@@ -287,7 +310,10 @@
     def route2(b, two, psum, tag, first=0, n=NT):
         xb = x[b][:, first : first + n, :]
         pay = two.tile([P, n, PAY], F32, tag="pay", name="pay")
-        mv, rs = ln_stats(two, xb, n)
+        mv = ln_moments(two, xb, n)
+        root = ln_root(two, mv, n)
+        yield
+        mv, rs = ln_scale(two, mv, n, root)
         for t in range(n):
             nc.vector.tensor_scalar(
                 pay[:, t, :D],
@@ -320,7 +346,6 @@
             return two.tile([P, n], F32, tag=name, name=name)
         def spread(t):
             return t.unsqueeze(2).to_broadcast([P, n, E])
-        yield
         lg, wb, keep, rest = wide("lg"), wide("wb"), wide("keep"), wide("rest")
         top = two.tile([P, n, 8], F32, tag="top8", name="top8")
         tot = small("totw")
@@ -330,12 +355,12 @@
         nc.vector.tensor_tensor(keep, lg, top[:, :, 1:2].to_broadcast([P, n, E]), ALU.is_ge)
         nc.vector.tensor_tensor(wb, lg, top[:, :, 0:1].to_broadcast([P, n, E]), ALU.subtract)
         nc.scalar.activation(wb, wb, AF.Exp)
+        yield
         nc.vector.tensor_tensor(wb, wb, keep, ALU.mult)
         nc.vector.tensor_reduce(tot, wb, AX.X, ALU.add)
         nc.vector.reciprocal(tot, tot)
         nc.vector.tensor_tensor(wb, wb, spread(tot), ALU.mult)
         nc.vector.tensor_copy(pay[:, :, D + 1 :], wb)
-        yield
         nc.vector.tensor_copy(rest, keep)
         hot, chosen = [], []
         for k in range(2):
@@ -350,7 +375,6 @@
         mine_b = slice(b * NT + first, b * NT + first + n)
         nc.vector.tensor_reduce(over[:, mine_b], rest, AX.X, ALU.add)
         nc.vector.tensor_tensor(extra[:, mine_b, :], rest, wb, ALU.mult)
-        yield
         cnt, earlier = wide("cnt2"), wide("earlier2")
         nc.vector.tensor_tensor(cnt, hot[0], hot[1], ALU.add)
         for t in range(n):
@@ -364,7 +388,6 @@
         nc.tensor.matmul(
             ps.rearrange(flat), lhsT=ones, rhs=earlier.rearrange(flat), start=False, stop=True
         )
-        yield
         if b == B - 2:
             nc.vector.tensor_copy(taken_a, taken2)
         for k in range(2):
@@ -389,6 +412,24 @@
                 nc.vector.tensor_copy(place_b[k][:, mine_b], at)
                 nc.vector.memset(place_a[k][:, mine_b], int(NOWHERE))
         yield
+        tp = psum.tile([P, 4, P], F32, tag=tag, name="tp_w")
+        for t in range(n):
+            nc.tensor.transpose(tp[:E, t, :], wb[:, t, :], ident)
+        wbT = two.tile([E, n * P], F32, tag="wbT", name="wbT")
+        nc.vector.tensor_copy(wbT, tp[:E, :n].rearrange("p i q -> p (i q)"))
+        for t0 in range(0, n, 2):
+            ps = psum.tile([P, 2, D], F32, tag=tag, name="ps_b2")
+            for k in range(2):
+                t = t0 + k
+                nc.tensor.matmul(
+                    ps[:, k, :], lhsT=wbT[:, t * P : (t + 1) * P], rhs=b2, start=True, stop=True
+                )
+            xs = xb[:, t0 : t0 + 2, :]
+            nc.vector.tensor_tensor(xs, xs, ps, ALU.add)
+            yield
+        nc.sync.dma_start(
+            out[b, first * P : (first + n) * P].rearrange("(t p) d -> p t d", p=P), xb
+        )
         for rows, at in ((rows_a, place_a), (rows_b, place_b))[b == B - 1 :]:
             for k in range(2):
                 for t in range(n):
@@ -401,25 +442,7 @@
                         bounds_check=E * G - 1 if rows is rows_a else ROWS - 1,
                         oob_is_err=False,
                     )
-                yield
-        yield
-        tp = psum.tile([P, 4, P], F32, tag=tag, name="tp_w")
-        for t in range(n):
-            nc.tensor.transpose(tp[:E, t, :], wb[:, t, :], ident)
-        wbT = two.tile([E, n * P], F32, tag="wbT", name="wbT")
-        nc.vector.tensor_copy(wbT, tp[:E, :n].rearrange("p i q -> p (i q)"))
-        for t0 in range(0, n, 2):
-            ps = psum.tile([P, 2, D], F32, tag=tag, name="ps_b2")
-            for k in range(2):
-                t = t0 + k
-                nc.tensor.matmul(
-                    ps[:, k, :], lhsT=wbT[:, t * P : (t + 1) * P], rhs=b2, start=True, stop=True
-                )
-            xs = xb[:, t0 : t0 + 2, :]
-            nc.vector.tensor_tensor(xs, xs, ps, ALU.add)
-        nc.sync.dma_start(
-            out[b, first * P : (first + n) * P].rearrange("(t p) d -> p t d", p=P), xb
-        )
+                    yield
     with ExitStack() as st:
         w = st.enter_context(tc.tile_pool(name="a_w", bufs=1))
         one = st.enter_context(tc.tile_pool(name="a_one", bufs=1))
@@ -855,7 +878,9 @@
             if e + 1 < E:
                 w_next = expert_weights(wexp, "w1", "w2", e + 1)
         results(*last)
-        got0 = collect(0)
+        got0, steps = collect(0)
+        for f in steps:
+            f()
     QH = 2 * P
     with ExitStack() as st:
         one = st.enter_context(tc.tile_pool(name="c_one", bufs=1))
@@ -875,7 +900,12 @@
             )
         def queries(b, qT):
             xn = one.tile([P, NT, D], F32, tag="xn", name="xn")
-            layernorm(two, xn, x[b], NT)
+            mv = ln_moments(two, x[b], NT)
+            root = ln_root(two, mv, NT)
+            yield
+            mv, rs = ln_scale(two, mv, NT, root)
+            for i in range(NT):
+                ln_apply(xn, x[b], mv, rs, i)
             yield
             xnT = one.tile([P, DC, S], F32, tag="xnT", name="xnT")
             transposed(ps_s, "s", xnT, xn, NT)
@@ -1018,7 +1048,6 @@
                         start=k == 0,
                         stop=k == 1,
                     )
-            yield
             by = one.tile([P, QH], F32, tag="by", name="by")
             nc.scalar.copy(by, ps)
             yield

Try it: Word for word, repeat every line of the data.

Solution to the problem:
@@ -287,7 +310,10 @@
     def route2(b, two, psum, tag, first=0, n=NT):
         xb = x[b][:, first : first + n, :]
         pay = two.tile([P, n, PAY], F32, tag="pay", name="pay")
-        mv, rs = ln_stats(two, xb, n)
+        mv = ln_moments(two, xb, n)
+        root = ln_root(two, mv, n)
+        yield
+        mv, rs = ln_scale(two, mv, n, root)
         for t in range(n):
             nc.vector.tensor_scalar(
                 pay[:, t, :D],
@@ -320,7 +346,6 @@
             return two.tile([P, n], F32, tag=name, name=name)
         def spread(t):
             return t.unsqueeze(2).to_broadcast([P, n, E])
-        yield
         lg, wb, keep, rest = wide("lg"), wide("wb"), wide("keep"), wide("rest")
         top = two.tile([P, n, 8], F32, tag="top8", name="top8")
         tot = small("totw")
@@ -330,12 +355,12 @@
         nc.vector.tensor_tensor(keep, lg, top[:, :, 1:2].to_broadcast([P, n, E]), ALU.is_ge)
         nc.vector.tensor_tensor(wb, lg, top[:, :, 0:1].to_broadcast([P, n, E]), ALU.subtract)
         nc.scalar.activation(wb, wb, AF.Exp)
+        yield
         nc.vector.tensor_tensor(wb, wb, keep, ALU.mult)
         nc.vector.tensor_reduce(tot, wb, AX.X, ALU.add)
         nc.vector.reciprocal(tot, tot)
         nc.vector.tensor_tensor(wb, wb, spread(tot), ALU.mult)
         nc.vector.tensor_copy(pay[:, :, D + 1 :], wb)
-        yield
         nc.vector.tensor_copy(rest, keep)
         hot, chosen = [], []
         for k in range(2):
@@ -350,7 +375,6 @@
         mine_b = slice(b * NT + first, b * NT + first + n)
         nc.vector.tensor_reduce(over[:, mine_b], rest, AX.X, ALU.add)
         nc.vector.tensor_tensor(extra[:, mine_b, :], rest, wb, ALU.mult)
-        yield
         cnt, earlier = wide("cnt2"), wide("earlier2")
         nc.vector.tensor_tensor(cnt, hot[0], hot[1], ALU.add)
         for t in range(n):
@@ -364,7 +388,6 @@
         nc.tensor.matmul(
             ps.rearrange(flat), lhsT=ones, rhs=earlier.rearrange(flat), start=False, stop=True
         )
-        yield
         if b == B - 2:
             nc.vector.tensor_copy(taken_a, taken2)
         for k in range(2):
@@ -389,6 +412,24 @@
                 nc.vector.tensor_copy(place_b[k][:, mine_b], at)
                 nc.vector.memset(place_a[k][:, mine_b], int(NOWHERE))
         yield
+        tp = psum.tile([P, 4, P], F32, tag=tag, name="tp_w")
+        for t in range(n):
+            nc.tensor.transpose(tp[:E, t, :], wb[:, t, :], ident)
+        wbT = two.tile([E, n * P], F32, tag="wbT", name="wbT")
+        nc.vector.tensor_copy(wbT, tp[:E, :n].rearrange("p i q -> p (i q)"))
+        for t0 in range(0, n, 2):
+            ps = psum.tile([P, 2, D], F32, tag=tag, name="ps_b2")
+            for k in range(2):
+                t = t0 + k
+                nc.tensor.matmul(
+                    ps[:, k, :], lhsT=wbT[:, t * P : (t + 1) * P], rhs=b2, start=True, stop=True
+                )
+            xs = xb[:, t0 : t0 + 2, :]
+            nc.vector.tensor_tensor(xs, xs, ps, ALU.add)
+            yield
+        nc.sync.dma_start(
+            out[b, first * P : (first + n) * P].rearrange("(t p) d -> p t d", p=P), xb
+        )
         for rows, at in ((rows_a, place_a), (rows_b, place_b))[b == B - 1 :]:
             for k in range(2):
                 for t in range(n):
@@ -401,25 +442,7 @@
                         bounds_check=E * G - 1 if rows is rows_a else ROWS - 1,
                         oob_is_err=False,
                     )
-                yield
-        yield
-        tp = psum.tile([P, 4, P], F32, tag=tag, name="tp_w")
-        for t in range(n):
-            nc.tensor.transpose(tp[:E, t, :], wb[:, t, :], ident)
-        wbT = two.tile([E, n * P], F32, tag="wbT", name="wbT")
-        nc.vector.tensor_copy(wbT, tp[:E, :n].rearrange("p i q -> p (i q)"))
-        for t0 in range(0, n, 2):
-            ps = psum.tile([P, 2, D], F32, tag=tag, name="ps_b2")
-            for k in range(2):
-                t = t0 + k
-                nc.tensor.matmul(
-                    ps[:, k, :], lhsT=wbT[:, t * P : (t + 1) * P], rhs=b2, start=True, stop=True
-                )
-            xs = xb[:, t0 : t0 + 2, :]
-            nc.vector.tensor_tensor(xs, xs, ps, ALU.add)
-        nc.sync.dma_start(
-            out[b, first * P : (first + n) * P].rearrange("(t p) d -> p t d", p=P), xb
-        )
+                    yield
     with ExitStack() as st:
         w = st.enter_context(tc.tile_pool(name="a_w", bufs=1))
         one = st.enter_context(tc.tile_pool(name="a_one", bufs=1))
@@ -855,7 +878,9 @@
             if e + 1 < E:
                 w_next = expert_weights(wexp, "w1", "w2", e + 1)
         results(*last)
-        got0 = collect(0)
+        got0, steps = collect(0)
+        for f in steps:
+            f()
     QH = 2 * P
     with ExitStack() as st:
         one = st.enter_context(tc.tile_pool(name="c_one", bufs=1))
@@ -875,7 +900,12 @@
             )
         def queries(b, qT):
             xn = one.tile([P, NT, D], F32, tag="xn", name="xn")
-            layernorm(two, xn, x[b], NT)
+            mv = ln_moments(two, x[b], NT)
+            root = ln_root(two, mv, NT)
+            yield
+            mv, rs = ln_scale(two, mv, NT, root)
+            for i in range(NT):
+                ln_apply(xn, x[b], mv, rs, i)
             yield
             xnT = one.tile([P, DC, S], F32, tag="xnT", name="xnT")
             transposed(ps_s, "s", xnT, xn, NT)
@@ -1018,7 +1048,6 @@
                         start=k == 0,
                         stop=k == 1,
                     )
-            yield
             by = one.tile([P, QH], F32, tag="by", name="by")
             nc.scalar.copy(by, ps)
             yield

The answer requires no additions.